This exercise calls for the line with "pool.wait_ge(var, i + 1)", the line with "wait_apart(pool, x_biased, 16", and all lines between them in the material below, output exactly and with no other lines.

## INFORMATION SUPPLIED:
·····

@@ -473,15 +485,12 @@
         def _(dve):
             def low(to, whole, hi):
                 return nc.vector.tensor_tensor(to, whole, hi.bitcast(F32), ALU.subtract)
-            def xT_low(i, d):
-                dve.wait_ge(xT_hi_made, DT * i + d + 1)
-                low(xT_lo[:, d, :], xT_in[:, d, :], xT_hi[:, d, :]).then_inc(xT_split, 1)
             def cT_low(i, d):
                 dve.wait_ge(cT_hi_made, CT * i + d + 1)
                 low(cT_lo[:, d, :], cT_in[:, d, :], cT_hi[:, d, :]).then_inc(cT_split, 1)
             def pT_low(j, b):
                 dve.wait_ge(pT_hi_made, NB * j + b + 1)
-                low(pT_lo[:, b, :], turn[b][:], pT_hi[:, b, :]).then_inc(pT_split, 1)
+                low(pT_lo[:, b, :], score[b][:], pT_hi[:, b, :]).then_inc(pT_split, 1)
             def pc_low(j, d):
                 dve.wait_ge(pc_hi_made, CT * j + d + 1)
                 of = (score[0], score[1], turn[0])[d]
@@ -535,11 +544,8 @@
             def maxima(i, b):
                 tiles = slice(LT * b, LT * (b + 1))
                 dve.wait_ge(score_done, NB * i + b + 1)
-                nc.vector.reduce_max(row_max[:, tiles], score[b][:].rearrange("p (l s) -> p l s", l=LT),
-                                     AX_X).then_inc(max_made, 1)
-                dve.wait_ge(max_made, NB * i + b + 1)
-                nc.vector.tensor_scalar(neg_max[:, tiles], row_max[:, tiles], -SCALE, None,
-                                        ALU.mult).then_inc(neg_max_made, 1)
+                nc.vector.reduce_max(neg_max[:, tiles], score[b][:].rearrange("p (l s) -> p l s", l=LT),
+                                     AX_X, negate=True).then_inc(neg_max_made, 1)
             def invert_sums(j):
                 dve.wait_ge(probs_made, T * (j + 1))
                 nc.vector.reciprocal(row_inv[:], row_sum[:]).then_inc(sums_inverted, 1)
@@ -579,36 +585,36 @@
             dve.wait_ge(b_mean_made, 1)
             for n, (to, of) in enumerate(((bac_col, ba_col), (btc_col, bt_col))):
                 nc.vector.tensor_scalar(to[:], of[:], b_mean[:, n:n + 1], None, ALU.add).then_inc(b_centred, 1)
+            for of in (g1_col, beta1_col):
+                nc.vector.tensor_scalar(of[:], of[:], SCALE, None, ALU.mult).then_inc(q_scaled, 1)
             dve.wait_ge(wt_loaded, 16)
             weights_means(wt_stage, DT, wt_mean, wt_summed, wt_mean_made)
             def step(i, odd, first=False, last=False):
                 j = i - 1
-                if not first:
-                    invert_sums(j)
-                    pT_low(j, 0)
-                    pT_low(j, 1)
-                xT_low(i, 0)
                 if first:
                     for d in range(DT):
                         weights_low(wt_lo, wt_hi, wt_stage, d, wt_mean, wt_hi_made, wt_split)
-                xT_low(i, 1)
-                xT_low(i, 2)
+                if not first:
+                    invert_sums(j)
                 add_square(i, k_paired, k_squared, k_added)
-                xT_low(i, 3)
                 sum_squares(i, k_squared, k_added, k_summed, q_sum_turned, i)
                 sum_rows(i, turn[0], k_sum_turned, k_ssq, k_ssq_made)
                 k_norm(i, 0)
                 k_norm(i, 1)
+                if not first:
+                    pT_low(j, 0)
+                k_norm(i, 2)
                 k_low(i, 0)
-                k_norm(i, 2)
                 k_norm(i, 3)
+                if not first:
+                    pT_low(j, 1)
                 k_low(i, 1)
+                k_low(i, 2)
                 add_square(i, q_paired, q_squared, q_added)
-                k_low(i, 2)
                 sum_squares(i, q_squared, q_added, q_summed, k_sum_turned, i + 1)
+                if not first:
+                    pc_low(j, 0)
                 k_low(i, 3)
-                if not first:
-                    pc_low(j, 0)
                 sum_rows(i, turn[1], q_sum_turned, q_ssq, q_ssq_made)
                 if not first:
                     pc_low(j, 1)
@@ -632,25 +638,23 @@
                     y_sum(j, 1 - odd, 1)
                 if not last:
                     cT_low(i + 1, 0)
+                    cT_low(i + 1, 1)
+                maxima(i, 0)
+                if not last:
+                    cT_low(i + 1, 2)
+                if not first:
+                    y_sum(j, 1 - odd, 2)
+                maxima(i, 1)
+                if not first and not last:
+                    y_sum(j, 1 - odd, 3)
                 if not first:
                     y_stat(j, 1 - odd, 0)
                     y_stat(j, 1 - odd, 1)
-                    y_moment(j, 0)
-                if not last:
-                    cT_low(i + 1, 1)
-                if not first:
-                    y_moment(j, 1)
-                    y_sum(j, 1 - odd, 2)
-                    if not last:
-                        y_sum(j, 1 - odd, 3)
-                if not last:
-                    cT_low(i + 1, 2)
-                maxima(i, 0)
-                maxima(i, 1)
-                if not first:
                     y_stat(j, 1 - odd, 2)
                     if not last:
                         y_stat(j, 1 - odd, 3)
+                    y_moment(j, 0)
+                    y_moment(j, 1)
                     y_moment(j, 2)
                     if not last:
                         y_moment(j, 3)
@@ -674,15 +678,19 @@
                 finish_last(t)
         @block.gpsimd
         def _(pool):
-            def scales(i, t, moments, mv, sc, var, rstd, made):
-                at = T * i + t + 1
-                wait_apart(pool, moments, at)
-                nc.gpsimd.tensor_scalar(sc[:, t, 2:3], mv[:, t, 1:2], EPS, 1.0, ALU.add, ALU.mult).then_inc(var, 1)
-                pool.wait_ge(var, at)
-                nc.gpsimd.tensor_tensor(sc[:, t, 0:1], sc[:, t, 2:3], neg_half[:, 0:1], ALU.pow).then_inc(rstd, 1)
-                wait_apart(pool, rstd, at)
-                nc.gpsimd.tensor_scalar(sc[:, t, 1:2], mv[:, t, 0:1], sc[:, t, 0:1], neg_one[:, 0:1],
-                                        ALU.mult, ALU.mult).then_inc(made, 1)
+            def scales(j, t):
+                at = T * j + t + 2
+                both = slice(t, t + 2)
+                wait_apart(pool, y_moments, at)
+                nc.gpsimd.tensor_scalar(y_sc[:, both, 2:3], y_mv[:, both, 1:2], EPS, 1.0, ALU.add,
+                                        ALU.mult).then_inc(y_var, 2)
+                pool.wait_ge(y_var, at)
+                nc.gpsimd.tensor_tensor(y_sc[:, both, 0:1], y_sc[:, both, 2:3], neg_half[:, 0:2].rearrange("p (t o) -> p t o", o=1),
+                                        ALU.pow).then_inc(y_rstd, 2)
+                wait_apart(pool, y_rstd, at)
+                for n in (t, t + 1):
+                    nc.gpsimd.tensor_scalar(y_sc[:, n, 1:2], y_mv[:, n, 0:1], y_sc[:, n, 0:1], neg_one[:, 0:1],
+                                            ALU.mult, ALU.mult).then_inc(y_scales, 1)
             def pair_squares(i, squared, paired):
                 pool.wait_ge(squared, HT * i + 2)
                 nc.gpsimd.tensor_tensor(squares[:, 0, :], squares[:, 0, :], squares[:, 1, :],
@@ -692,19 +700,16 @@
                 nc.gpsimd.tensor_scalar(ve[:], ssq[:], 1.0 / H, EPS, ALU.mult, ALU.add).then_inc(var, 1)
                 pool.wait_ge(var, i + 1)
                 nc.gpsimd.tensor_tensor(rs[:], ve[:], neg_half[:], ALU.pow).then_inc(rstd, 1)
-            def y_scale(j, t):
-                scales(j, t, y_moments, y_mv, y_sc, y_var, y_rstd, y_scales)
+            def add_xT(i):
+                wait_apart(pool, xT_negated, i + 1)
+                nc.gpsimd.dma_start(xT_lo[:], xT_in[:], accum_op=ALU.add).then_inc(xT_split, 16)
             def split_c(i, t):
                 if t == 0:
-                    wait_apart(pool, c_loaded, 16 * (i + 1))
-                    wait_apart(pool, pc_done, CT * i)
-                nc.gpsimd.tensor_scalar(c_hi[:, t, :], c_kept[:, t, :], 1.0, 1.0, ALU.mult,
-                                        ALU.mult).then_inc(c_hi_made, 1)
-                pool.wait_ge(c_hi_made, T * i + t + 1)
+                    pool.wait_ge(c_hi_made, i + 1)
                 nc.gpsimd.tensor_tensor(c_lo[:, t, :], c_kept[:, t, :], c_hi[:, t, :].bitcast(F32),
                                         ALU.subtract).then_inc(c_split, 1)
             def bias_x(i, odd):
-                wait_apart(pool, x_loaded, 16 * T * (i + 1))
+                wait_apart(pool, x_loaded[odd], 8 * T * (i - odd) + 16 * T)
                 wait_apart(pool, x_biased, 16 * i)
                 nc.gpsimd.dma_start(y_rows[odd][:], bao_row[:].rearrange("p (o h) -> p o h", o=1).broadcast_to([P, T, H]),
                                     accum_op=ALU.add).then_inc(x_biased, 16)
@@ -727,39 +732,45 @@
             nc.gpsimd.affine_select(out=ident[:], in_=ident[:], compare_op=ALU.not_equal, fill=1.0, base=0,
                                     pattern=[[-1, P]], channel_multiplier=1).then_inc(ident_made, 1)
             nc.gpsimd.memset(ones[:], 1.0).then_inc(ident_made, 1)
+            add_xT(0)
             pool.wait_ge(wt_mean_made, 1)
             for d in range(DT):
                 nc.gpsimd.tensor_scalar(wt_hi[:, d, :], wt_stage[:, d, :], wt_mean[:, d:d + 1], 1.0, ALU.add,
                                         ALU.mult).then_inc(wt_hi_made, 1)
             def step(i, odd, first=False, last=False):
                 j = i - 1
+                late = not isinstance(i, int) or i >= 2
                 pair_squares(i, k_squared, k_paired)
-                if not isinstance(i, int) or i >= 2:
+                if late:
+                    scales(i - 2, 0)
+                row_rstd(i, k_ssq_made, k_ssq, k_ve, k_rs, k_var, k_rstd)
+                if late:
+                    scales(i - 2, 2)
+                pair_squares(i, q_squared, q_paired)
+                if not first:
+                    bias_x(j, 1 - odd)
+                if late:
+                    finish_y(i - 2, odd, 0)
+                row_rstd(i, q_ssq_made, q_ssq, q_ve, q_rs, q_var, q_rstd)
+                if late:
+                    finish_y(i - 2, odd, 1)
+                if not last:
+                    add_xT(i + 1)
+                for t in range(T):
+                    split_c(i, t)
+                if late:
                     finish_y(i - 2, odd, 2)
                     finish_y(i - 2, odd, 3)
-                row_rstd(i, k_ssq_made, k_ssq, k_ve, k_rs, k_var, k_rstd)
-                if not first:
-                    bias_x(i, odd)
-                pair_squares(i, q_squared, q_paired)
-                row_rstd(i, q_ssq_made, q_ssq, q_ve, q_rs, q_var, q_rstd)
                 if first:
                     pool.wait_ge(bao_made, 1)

·····

## THE ANSWER:
                 pool.wait_ge(var, i + 1)
                 nc.gpsimd.tensor_tensor(rs[:], ve[:], neg_half[:], ALU.pow).then_inc(rstd, 1)
-            def y_scale(j, t):
-                scales(j, t, y_moments, y_mv, y_sc, y_var, y_rstd, y_scales)
+            def add_xT(i):
+                wait_apart(pool, xT_negated, i + 1)
+                nc.gpsimd.dma_start(xT_lo[:], xT_in[:], accum_op=ALU.add).then_inc(xT_split, 16)
             def split_c(i, t):
                 if t == 0:
-                    wait_apart(pool, c_loaded, 16 * (i + 1))
-                    wait_apart(pool, pc_done, CT * i)
-                nc.gpsimd.tensor_scalar(c_hi[:, t, :], c_kept[:, t, :], 1.0, 1.0, ALU.mult,
-                                        ALU.mult).then_inc(c_hi_made, 1)
-                pool.wait_ge(c_hi_made, T * i + t + 1)
+                    pool.wait_ge(c_hi_made, i + 1)
                 nc.gpsimd.tensor_tensor(c_lo[:, t, :], c_kept[:, t, :], c_hi[:, t, :].bitcast(F32),
                                         ALU.subtract).then_inc(c_split, 1)
             def bias_x(i, odd):
-                wait_apart(pool, x_loaded, 16 * T * (i + 1))
+                wait_apart(pool, x_loaded[odd], 8 * T * (i - odd) + 16 * T)
                 wait_apart(pool, x_biased, 16 * i)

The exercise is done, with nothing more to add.